3. Project Summary and Future Plans

3.1 Core Achievements

Delivered a validated sherpa-ncnn ASR solution and clearly defined its performance boundaries on the RV1126b platform.
Built a highly automated cross-compilation framework for embedded AI projects. This framework uses Git Submodules to manage upstream dependencies and employs automated scripts to solve a series of tedious engineering problems, including configuration, patching, compilation, and packaging, creating a valuable engineering asset for future similar projects.
Produced a detailed feasibility analysis report for deployment on the RV1126b platform. It systematically explained the obstacles of the NPU solution and the performance bottlenecks of the CPU solution, providing critical data support and factual basis for the company’s future technology roadmap decisions.

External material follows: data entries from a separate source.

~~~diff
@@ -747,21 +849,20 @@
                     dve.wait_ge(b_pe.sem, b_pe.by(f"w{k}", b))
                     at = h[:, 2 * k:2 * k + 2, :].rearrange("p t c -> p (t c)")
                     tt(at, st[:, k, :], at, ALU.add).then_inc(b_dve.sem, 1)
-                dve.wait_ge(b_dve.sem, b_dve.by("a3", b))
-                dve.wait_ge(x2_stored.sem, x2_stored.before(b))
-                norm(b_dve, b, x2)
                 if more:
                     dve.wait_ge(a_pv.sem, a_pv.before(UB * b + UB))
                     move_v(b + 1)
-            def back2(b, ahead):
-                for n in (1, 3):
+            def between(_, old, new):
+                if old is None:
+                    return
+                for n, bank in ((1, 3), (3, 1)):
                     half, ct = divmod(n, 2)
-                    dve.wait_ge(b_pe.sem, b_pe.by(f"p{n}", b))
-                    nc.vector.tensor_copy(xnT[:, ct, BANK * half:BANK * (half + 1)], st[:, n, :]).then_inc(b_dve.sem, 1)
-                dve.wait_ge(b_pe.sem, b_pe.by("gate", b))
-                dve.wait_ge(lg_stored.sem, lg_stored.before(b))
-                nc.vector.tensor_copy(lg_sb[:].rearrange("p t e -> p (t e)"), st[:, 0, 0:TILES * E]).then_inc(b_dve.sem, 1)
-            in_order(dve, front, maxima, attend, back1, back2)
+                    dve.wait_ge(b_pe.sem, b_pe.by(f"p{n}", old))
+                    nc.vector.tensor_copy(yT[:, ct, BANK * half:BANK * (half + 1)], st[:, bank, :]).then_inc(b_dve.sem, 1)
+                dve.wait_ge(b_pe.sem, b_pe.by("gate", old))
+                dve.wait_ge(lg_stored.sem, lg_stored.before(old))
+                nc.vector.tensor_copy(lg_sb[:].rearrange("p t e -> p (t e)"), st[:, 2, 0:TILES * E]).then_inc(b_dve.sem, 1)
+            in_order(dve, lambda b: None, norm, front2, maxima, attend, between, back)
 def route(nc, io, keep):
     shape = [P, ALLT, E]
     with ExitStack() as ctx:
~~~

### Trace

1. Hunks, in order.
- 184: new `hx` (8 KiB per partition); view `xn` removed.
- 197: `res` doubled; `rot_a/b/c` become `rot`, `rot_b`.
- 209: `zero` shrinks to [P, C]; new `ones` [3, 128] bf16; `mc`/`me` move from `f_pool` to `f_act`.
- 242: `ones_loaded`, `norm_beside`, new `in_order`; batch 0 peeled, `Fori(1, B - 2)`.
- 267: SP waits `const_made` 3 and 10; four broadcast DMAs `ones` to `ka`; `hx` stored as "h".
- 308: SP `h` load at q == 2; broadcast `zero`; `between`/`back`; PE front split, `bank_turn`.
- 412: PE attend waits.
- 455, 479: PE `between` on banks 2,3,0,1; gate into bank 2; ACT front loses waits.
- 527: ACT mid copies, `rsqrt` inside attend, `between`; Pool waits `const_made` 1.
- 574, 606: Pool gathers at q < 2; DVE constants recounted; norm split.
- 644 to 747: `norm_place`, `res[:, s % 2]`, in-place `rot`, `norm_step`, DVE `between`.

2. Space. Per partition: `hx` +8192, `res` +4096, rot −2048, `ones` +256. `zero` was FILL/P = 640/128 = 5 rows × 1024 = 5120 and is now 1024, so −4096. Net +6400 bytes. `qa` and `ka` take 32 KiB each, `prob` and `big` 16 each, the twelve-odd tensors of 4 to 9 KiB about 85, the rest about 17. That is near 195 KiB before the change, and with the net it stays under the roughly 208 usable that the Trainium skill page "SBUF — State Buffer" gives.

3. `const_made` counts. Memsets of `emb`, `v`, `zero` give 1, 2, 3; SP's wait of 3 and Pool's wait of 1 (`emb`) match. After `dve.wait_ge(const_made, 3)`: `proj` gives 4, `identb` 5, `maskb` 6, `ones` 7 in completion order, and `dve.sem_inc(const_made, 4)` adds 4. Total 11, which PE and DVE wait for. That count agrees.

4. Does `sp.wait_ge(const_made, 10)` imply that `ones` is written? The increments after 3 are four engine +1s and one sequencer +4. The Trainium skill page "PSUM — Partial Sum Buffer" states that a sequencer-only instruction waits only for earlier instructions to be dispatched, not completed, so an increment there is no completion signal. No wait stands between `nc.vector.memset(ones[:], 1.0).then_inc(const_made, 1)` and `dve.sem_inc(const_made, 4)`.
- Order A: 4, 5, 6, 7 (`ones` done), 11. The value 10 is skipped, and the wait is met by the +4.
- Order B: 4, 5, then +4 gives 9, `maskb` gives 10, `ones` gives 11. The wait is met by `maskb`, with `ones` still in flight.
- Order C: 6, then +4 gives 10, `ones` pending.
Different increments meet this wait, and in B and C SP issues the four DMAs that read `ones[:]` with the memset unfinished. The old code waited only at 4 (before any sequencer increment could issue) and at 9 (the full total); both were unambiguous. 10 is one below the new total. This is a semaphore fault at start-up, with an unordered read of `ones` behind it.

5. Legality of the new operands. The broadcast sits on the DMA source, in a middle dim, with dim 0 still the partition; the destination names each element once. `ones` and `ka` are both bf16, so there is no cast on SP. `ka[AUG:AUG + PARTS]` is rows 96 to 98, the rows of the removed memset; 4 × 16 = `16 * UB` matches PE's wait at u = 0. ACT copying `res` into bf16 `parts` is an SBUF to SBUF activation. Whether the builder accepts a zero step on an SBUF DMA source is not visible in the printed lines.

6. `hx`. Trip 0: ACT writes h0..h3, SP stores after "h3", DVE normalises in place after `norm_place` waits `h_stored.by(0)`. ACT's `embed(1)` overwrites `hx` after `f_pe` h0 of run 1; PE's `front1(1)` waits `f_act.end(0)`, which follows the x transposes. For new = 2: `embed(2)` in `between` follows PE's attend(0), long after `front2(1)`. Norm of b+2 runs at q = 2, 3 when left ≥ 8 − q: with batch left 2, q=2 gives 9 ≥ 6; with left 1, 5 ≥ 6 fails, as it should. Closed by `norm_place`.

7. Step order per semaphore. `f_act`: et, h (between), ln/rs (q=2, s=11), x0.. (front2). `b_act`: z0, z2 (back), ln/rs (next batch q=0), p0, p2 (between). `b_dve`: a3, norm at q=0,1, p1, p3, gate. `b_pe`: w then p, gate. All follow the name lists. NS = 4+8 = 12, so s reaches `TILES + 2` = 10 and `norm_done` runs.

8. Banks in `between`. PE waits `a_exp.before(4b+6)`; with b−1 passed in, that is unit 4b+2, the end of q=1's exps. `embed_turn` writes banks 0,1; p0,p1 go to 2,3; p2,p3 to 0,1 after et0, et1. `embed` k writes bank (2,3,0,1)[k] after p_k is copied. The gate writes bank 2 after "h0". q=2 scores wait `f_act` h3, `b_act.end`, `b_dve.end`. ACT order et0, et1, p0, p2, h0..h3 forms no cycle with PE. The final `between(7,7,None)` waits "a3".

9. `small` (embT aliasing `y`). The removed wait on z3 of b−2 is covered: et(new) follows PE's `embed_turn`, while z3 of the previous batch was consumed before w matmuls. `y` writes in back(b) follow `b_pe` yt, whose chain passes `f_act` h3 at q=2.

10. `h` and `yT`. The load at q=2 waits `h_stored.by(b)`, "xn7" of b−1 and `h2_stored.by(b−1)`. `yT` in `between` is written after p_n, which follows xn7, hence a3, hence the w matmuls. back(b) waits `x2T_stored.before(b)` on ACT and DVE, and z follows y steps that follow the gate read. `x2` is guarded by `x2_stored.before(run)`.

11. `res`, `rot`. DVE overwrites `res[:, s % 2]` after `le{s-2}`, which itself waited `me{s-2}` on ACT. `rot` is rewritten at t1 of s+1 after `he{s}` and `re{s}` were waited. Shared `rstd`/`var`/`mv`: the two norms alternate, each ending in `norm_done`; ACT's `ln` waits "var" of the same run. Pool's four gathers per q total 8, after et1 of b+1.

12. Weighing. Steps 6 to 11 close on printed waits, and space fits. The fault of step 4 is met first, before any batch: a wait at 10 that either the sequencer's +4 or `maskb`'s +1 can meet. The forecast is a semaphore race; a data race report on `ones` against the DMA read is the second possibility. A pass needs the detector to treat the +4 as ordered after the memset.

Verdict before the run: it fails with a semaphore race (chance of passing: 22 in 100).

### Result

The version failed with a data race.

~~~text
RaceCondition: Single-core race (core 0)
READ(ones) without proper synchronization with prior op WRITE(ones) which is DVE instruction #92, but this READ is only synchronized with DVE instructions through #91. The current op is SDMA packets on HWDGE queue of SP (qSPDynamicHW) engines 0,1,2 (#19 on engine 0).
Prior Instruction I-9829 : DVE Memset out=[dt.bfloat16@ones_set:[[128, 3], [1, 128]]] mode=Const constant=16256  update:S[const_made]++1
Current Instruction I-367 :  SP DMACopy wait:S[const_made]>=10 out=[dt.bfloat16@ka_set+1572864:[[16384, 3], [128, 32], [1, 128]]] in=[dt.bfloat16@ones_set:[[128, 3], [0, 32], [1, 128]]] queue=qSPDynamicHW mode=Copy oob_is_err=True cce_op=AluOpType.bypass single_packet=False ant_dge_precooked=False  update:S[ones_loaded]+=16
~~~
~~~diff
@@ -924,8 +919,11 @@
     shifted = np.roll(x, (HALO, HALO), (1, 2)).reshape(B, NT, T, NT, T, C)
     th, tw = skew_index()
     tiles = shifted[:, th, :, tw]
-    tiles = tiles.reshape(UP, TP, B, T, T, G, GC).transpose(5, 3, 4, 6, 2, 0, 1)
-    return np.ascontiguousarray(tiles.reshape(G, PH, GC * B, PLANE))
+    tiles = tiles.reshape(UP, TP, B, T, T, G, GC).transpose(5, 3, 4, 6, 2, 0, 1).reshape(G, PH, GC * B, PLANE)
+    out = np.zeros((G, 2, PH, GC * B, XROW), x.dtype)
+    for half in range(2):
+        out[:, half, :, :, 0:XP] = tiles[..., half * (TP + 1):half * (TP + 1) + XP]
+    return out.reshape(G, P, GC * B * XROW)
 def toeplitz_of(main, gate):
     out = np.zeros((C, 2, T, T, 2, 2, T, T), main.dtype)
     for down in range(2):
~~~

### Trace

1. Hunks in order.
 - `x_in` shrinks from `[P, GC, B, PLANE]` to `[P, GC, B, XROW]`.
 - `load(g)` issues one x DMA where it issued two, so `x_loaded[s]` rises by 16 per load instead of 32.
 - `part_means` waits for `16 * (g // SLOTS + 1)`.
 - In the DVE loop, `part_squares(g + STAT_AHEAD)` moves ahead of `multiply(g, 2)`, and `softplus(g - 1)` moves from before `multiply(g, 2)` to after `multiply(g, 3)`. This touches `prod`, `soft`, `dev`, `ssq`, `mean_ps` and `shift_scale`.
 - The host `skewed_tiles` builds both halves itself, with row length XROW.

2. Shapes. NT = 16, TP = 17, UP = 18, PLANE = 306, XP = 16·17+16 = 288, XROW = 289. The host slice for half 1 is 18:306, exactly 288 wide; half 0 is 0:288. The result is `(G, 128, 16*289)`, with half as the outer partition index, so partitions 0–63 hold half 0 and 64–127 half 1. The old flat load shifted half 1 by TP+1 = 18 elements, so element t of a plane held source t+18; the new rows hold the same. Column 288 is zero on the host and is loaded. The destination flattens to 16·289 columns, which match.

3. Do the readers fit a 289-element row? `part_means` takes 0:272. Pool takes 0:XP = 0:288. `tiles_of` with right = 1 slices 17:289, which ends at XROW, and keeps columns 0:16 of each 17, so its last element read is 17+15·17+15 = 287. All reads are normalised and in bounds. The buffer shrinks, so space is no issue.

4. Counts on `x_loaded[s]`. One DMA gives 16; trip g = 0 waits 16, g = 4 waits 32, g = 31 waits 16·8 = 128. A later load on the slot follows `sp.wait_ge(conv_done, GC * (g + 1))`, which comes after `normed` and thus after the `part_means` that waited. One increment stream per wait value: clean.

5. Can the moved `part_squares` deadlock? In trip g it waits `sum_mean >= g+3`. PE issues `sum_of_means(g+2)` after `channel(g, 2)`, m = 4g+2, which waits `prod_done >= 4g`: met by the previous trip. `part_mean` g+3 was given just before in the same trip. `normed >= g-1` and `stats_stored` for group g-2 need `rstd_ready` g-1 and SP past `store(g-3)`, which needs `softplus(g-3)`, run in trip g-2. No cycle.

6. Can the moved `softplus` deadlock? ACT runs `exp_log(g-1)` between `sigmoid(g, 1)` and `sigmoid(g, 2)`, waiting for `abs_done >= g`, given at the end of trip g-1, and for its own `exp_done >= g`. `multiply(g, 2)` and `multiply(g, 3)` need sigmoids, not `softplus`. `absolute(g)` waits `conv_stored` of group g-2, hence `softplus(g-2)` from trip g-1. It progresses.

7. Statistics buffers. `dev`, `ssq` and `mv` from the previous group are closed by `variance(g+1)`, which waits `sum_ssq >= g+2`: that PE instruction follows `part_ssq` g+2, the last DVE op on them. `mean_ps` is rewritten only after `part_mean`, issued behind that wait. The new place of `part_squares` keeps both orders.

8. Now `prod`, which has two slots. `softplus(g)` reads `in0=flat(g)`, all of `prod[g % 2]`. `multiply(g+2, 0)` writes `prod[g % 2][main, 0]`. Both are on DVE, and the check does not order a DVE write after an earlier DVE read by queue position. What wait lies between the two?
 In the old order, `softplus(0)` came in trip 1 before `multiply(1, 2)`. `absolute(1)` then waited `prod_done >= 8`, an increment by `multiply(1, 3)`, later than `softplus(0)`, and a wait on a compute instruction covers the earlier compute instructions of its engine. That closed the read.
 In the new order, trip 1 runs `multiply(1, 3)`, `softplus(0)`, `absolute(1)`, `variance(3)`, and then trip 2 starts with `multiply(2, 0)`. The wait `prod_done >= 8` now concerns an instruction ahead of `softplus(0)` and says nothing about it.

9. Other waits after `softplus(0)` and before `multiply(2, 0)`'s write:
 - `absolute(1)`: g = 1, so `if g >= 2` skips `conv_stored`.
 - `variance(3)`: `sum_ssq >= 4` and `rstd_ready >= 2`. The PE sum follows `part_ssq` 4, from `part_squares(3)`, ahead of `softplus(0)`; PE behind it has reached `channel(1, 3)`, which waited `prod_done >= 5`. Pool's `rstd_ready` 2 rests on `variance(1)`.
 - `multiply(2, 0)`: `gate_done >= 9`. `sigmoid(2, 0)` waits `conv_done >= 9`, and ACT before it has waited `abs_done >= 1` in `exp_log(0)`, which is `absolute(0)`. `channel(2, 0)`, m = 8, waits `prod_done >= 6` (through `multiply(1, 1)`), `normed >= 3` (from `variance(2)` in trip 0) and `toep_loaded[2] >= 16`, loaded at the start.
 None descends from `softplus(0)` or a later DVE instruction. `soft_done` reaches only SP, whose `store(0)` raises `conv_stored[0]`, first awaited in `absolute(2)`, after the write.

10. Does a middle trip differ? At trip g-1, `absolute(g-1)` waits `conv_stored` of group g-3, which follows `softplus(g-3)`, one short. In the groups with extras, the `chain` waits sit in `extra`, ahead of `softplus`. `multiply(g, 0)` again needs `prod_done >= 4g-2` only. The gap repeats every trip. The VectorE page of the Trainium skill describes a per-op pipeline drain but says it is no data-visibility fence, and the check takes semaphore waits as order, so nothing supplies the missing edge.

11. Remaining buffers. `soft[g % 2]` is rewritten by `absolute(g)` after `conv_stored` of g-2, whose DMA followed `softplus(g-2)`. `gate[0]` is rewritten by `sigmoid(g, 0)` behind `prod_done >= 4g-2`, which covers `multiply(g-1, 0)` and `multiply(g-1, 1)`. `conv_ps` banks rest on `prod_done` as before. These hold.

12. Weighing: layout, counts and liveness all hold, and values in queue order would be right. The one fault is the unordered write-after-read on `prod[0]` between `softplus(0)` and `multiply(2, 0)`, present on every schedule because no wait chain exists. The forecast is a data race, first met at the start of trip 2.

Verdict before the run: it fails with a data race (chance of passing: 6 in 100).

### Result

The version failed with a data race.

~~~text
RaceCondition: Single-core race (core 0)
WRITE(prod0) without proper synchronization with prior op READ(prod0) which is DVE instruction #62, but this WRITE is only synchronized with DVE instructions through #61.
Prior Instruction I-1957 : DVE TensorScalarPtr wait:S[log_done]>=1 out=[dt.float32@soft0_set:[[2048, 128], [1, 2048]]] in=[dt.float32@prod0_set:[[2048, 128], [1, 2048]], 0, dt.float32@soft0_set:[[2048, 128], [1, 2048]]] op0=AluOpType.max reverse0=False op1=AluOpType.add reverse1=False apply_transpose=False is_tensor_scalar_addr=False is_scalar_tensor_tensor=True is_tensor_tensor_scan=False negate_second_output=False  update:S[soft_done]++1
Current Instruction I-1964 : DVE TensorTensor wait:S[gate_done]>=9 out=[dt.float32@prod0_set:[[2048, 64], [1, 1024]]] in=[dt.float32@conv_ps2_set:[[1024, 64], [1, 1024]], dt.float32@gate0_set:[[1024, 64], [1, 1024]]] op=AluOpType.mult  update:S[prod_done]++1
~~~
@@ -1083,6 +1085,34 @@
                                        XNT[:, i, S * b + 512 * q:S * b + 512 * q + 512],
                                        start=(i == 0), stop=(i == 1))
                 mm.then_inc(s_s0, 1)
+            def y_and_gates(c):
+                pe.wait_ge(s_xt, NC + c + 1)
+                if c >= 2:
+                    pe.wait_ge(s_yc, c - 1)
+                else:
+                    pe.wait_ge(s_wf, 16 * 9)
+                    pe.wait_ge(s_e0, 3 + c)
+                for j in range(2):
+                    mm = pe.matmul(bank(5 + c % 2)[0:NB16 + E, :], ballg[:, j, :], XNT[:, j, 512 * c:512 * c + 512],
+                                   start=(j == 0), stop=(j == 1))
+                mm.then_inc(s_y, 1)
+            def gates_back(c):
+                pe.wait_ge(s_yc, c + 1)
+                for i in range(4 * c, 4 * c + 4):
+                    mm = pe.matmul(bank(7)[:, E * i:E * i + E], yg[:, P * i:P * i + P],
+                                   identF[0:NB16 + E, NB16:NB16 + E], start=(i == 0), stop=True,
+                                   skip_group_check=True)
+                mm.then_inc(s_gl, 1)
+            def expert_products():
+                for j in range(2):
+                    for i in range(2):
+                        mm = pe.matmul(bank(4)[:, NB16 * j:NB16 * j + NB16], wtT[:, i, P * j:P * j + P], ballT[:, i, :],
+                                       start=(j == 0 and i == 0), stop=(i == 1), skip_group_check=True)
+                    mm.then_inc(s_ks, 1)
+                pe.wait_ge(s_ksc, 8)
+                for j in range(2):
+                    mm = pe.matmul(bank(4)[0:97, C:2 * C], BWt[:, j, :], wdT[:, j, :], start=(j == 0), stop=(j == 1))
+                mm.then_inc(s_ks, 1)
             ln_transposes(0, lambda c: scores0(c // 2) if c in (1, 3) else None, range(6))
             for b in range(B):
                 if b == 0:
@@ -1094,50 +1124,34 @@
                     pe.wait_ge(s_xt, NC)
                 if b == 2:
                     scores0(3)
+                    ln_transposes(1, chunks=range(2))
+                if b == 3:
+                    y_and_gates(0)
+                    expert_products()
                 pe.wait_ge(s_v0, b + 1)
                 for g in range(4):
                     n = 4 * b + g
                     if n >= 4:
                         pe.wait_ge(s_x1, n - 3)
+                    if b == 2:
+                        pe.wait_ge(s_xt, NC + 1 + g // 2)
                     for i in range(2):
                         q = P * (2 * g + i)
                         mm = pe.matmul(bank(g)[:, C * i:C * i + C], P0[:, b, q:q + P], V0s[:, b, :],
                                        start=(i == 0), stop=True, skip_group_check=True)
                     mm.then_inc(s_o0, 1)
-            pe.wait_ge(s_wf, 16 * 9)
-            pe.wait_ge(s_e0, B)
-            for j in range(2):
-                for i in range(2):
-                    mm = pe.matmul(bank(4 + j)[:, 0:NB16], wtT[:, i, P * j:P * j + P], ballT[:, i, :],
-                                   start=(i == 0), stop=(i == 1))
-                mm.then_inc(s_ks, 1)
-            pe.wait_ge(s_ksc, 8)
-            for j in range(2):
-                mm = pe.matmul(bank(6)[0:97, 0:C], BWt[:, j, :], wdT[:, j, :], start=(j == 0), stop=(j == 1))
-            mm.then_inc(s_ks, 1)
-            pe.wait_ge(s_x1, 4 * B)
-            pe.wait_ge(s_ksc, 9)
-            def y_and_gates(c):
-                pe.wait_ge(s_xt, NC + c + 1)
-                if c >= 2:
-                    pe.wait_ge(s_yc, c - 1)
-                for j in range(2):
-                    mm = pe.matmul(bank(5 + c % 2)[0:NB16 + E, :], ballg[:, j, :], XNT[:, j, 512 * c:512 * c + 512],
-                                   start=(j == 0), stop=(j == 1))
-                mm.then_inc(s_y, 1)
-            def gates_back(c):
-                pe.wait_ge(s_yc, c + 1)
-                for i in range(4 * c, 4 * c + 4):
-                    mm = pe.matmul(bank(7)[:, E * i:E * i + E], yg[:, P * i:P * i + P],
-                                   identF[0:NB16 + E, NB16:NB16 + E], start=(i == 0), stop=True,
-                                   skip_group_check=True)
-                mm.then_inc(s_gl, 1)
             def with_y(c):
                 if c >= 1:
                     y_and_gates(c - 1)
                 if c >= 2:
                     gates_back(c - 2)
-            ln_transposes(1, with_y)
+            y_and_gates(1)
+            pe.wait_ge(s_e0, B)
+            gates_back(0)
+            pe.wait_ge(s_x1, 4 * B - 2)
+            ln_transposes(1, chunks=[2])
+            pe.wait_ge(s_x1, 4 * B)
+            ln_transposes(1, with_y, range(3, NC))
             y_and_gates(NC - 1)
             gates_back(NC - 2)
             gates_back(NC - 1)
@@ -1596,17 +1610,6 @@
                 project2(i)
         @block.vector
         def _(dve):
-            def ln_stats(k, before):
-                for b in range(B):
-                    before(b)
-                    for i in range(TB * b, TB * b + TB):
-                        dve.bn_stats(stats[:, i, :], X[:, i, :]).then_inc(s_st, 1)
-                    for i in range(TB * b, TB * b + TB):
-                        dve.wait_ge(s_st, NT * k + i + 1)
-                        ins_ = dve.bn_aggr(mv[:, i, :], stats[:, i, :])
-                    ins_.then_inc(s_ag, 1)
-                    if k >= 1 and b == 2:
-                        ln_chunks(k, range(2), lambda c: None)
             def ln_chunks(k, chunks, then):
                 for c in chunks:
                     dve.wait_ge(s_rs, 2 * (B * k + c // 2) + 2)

3.2 Lessons Learned and Reflections

The Importance of Technical Research: Before starting any porting project, conducting in-depth preliminary research on the target platform’s toolchain (GCC/GLIBC) and core dependency libraries (especially hardware-related SDKs) is a critical step to mitigate major technical risks and save development time.
Rigor in Performance Testing: Performance evaluation must be conducted in Release build mode, consistent with the production environment. Compilation parameters have a decisive impact on the performance of compute-intensive applications.
Systems Thinking: The final performance of a program depends not only on the core algorithm but also on factors like application-layer architecture and the I/O model. Performance bottlenecks need to be analyzed and identified from a holistic system perspective.

3.3 Next Steps

Based on the conclusions of this retrospective, the project will now enter Phase V3.0. I will shelve further optimization of the pure CPU solution, and the work focus will shift entirely to overcoming the challenges of the NPU acceleration solution. The specific plan is as follows:

Initiate Independent Model Conversion Work: Conduct in-depth research into the ONNX model structure and the RKNN toolchain to bypass the sherpa-onnx framework and directly perform ONNX to RKNN model conversion, quantization, and deployment.
Explore Lightweight Inference Engines: If the independently converted model still cannot be supported by the older API of sherpa-onnx, I will further explore developing a lightweight inference engine from scratch. This engine will directly call the native librknnrt library APIs on the RV1126b platform to perform model inference, achieving maximum control over the hardware.